— Task item —
Scan the listing below and copy each line holding the word "more".

— Given records —
--

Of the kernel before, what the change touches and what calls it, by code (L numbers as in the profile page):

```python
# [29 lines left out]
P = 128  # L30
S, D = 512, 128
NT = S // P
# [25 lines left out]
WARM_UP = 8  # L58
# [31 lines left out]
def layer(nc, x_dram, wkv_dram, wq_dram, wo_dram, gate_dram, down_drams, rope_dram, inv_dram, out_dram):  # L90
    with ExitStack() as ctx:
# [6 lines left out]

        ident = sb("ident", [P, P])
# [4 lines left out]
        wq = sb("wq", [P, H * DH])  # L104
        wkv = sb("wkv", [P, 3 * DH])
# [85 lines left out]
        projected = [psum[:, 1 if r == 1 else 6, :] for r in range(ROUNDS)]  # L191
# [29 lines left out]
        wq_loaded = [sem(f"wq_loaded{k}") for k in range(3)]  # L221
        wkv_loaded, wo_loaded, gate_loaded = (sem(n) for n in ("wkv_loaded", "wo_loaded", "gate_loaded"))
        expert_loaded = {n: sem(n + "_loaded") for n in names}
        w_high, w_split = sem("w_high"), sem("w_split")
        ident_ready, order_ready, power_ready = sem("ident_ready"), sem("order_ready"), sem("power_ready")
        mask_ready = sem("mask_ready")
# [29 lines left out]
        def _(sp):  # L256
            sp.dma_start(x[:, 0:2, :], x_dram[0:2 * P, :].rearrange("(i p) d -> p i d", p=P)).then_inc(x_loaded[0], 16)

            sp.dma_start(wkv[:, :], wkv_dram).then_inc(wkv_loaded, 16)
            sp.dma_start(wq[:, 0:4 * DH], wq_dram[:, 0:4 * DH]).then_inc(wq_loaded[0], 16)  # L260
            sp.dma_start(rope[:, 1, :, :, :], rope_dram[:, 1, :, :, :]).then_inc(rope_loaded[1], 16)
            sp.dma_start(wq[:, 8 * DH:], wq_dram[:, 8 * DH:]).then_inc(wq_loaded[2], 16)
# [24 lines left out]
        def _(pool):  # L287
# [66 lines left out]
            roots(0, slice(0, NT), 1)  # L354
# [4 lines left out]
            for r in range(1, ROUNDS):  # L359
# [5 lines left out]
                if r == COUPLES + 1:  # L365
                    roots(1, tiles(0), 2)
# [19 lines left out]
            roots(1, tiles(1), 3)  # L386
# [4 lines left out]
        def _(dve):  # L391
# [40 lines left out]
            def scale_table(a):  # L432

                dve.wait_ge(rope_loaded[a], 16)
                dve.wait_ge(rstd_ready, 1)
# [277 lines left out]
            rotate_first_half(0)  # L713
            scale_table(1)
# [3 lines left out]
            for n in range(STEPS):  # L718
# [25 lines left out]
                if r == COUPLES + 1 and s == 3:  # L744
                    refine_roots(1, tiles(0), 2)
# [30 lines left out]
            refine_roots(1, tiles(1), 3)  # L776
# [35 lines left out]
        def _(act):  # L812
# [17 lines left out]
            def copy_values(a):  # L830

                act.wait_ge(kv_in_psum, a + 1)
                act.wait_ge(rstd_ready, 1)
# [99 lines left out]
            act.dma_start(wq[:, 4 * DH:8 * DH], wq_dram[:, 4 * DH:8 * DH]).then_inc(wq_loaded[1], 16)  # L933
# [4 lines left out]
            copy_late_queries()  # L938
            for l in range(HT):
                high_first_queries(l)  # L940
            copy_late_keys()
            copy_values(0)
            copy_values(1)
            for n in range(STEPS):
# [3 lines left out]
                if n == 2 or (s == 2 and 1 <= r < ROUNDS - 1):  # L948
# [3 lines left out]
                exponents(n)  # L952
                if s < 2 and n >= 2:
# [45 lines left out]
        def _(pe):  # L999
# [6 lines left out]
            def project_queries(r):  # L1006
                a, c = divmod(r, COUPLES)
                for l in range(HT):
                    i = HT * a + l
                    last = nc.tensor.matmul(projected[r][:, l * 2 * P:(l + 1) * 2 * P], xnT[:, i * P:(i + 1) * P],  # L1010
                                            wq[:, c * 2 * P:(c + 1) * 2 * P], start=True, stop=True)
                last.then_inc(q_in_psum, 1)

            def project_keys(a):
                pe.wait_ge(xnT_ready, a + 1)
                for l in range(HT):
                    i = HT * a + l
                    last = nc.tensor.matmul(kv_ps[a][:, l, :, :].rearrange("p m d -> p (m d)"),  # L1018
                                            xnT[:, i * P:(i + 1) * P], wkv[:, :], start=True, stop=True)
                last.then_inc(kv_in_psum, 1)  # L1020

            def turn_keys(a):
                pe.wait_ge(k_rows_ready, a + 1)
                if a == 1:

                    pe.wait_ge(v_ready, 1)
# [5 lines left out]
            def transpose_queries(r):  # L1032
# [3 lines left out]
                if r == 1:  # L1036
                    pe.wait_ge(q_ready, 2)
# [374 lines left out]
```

--

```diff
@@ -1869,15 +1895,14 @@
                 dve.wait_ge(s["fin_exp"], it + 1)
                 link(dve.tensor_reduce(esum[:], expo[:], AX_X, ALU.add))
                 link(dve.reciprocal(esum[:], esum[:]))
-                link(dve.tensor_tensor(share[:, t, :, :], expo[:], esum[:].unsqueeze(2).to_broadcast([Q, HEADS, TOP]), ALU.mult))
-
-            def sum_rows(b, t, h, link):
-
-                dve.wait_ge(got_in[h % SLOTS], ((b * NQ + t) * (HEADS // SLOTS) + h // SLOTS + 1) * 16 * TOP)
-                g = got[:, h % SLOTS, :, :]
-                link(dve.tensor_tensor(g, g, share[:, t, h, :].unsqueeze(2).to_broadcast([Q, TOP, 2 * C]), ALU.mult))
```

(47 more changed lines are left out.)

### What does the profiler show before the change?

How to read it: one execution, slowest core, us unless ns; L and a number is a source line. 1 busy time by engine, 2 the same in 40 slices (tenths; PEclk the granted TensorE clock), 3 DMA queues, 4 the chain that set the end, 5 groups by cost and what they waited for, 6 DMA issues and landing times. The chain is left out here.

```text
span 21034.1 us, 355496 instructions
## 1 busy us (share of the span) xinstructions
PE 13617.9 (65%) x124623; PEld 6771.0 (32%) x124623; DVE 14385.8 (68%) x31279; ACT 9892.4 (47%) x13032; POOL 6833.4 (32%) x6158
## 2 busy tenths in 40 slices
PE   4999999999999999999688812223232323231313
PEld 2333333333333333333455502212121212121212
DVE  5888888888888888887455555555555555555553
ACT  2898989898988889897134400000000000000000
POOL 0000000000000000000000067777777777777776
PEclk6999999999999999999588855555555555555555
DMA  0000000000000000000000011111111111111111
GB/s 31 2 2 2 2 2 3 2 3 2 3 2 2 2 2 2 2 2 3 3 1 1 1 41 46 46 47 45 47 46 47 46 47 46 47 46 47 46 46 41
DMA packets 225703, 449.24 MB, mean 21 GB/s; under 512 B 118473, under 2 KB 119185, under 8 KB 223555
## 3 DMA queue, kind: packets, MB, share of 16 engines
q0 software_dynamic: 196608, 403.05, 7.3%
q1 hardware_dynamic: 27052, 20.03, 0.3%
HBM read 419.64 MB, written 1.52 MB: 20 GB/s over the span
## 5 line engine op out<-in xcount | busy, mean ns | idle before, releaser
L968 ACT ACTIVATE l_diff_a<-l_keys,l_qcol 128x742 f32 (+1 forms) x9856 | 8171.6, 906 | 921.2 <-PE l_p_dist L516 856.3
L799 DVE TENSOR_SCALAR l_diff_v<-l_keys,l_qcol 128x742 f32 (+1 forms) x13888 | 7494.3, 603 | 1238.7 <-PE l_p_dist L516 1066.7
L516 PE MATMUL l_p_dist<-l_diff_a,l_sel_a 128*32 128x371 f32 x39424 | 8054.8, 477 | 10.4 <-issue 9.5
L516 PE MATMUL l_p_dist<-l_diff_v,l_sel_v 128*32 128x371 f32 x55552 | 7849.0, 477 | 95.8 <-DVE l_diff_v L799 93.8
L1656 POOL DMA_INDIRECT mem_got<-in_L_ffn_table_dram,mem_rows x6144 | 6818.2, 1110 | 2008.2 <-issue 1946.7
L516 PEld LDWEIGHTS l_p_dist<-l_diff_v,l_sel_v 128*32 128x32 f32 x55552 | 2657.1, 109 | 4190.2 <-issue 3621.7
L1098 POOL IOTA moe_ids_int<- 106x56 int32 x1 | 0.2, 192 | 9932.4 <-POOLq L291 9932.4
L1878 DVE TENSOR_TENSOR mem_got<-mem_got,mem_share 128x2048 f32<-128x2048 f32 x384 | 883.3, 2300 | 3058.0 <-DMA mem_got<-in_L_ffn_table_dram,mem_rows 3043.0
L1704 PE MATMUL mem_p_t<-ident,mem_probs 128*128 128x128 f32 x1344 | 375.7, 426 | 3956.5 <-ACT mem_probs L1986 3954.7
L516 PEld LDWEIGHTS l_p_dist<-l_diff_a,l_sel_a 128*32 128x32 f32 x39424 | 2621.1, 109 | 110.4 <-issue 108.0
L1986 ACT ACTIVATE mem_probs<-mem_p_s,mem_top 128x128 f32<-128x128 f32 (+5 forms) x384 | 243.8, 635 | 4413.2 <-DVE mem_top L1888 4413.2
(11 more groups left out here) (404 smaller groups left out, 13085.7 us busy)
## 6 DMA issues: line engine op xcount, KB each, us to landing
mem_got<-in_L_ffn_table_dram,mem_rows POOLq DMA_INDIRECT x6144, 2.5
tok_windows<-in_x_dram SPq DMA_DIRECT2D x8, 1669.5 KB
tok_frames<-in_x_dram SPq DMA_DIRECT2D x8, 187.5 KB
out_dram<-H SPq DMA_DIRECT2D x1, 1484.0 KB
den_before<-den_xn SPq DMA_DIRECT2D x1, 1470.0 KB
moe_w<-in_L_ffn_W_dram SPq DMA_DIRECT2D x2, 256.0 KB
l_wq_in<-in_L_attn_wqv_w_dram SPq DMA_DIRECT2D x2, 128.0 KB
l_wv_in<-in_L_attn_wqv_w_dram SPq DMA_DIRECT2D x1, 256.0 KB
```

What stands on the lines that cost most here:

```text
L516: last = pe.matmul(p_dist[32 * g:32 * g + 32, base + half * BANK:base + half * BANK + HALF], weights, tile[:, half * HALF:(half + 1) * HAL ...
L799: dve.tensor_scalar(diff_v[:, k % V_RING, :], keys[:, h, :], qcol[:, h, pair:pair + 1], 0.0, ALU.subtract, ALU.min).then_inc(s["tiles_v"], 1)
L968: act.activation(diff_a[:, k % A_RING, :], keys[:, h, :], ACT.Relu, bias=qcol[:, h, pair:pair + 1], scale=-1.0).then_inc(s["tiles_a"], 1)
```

--

— Task result —
(47 more changed lines are left out.)
(11 more groups left out here) (404 smaller groups left out, 13085.7 us busy)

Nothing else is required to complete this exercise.